The generated netherlands_2015-11-24-22:38:45.json.bz have 186GB.

It's actually a design issue, every line contains all data for address, with data for all address parts and can be processed line by line without fetching related objects. So all related parts of address inprinted into main feature. It takes a huge amount of space, but it have been done by purpose.

You could overwrite out-gazetteer handler with groovy script, to produce not so verbose output. Or use out-csv handler which produces much less verbose output. If it's the case, I could write an example of such handler.

the joins are small: between few KB to few MB
stripe.txt

I think you have done a great job so far :) let me know if I can help you somehow.

Thank you, but it's still a lot of things to be done.

So as I understand, most of the time was taken by join?

Yes the join is really the bottleneck, if you check the logs the last steps really takes long time. There was nothing really happing in foreground, I would think I saw was the pid still running.

2015-11-25 06.59.42.555 [main] INFO JoinExecutor - Join stripes done in 7:47:01.702
2015-11-25 06.59.42.562 [main] INFO JoinBoundariesExecutor - Run join boundaries, with filter []
2015-11-25 06.59.48.480 [main] INFO JoinBoundariesExecutor - 2999 boundaries was sorted
2015-11-25 06.59.48.482 [main] INFO JoinBoundariesExecutor - Admin levels: [2, 3, 4, 6, 7, 8, 9, 10]
2015-11-25 07.00.05.797 [main] INFO JoinBoundariesExecutor - 0 boundaries skiped
2015-11-25 07.00.05.859 [main] INFO JoinBoundariesExecutor - Join boundaries done in 0:00:23.297
2015-11-25 07.00.05.859 [main] INFO JoinExecutor - Join boundaries done in 0:00:23.300
2015-11-25 12.30.30.31 [main] INFO GazetteerOutWriter - Wrote poi points: 277689
2015-11-25 12.30.30.41 [main] INFO GazetteerOutWriter - Wrote address points: 8701051
2015-11-25 12.30.30.41 [main] INFO GazetteerOutWriter - Wrote highway segments: 1139017
2015-11-25 12.30.30.41 [main] INFO GazetteerOutWriter - Wrote highway networks: 370605
2015-11-25 12.30.30.41 [main] INFO GazetteerOutWriter - Wrote place boundaries: 0
2015-11-25 12.30.30.41 [main] INFO GazetteerOutWriter - Wrote place points: 6502
2015-11-25 12.30.30.41 [main] INFO GazetteerOutWriter - Wrote admin boundaries: 2999
2015-11-25 12.30.30.55 [main] INFO JoinExecutor - All handlers done in 5:30:24.194

It's a good news actually, a kind of good news :)

https://github.com/kiselev-dv/gazetteer/blob/develop/Gazetteer/src/main/java/me/osm/gazetter/join/out_handlers/GazetteerOutWriter.java#L969

So 5 hours 30 minutes was taken by sorting out the results.
There are two things actually happens:

  1. sort features with hierarchy (referenced features before features which uses dependancy)
  2. merge highways into networks (to find out one highway instead of tons of small segments)

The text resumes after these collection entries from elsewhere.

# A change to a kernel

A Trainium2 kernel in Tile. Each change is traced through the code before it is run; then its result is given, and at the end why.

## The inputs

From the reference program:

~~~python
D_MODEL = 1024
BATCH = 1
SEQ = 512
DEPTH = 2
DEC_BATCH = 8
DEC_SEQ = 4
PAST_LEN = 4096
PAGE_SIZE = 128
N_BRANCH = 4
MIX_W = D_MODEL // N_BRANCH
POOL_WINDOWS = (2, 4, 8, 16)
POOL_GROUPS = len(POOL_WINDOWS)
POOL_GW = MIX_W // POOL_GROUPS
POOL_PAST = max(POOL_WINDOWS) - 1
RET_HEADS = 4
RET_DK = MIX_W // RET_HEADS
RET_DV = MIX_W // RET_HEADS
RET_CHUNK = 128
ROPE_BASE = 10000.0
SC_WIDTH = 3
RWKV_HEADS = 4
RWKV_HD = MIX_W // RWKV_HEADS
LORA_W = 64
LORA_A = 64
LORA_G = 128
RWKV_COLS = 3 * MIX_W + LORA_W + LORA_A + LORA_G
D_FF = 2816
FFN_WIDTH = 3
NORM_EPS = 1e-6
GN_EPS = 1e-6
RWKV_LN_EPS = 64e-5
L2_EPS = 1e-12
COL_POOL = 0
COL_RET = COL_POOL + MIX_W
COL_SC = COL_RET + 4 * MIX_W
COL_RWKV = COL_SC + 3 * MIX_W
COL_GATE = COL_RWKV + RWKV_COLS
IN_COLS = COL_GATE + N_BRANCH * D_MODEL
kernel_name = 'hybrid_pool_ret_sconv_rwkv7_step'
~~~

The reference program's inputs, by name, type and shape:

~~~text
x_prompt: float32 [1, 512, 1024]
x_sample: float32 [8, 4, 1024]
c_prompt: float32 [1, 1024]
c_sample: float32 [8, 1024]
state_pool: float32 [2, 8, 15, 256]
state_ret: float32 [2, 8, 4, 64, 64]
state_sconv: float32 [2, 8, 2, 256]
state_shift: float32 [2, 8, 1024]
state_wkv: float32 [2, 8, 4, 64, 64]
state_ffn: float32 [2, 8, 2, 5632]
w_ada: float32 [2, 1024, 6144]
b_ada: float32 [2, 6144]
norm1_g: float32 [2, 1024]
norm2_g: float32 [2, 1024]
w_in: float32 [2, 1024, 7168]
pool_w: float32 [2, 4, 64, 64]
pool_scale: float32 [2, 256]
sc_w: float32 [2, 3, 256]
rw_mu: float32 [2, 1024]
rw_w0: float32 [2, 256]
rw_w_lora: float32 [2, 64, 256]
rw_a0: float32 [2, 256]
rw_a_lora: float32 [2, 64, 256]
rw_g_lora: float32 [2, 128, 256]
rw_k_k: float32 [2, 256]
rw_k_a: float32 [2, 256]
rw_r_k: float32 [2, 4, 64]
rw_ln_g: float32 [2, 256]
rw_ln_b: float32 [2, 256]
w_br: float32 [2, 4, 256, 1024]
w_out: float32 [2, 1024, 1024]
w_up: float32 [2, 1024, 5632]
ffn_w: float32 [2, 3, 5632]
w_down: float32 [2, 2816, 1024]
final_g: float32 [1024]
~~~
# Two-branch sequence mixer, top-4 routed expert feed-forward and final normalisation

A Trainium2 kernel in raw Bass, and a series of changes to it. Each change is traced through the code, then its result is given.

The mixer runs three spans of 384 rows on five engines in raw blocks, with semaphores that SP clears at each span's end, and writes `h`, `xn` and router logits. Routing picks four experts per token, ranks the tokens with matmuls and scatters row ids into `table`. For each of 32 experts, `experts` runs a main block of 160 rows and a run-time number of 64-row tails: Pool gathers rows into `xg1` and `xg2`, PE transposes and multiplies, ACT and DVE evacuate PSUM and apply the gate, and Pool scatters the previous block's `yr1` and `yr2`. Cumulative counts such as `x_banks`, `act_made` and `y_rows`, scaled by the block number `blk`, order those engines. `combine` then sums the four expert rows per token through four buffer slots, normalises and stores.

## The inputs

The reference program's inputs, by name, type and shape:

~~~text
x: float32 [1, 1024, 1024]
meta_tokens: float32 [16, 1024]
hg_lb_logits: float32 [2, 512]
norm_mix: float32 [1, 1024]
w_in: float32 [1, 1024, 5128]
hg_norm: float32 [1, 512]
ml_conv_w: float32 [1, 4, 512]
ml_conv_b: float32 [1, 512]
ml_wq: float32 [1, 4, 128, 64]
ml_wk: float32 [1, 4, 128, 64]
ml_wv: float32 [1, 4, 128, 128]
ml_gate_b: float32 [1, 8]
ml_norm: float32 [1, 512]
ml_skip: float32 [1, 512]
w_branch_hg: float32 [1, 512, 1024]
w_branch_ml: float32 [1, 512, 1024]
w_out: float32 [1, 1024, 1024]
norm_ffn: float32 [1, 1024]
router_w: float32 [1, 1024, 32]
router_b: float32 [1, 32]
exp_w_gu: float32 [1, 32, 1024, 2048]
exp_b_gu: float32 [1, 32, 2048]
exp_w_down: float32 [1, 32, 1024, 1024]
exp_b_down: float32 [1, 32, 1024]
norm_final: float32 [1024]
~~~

I've added some options to skip this part in last commit, I'll test it out and give you a note.

Try 1.5 https://github.com/kiselev-dv/gazetteer/releases/tag/Gazetteer-1.5 please
If you didn't delete --data-dir netherlands folder just run it again with

java -Xmx10g -jar gazetteer-1.5.jar --log-file netherlands-join.log --data-dir netherlands --threads 1 join --handlers out-gazetteer out=netherlands.json.gz sort=NONE

Successfully convert Netherlands within 4 hours 6g of ram in two threads.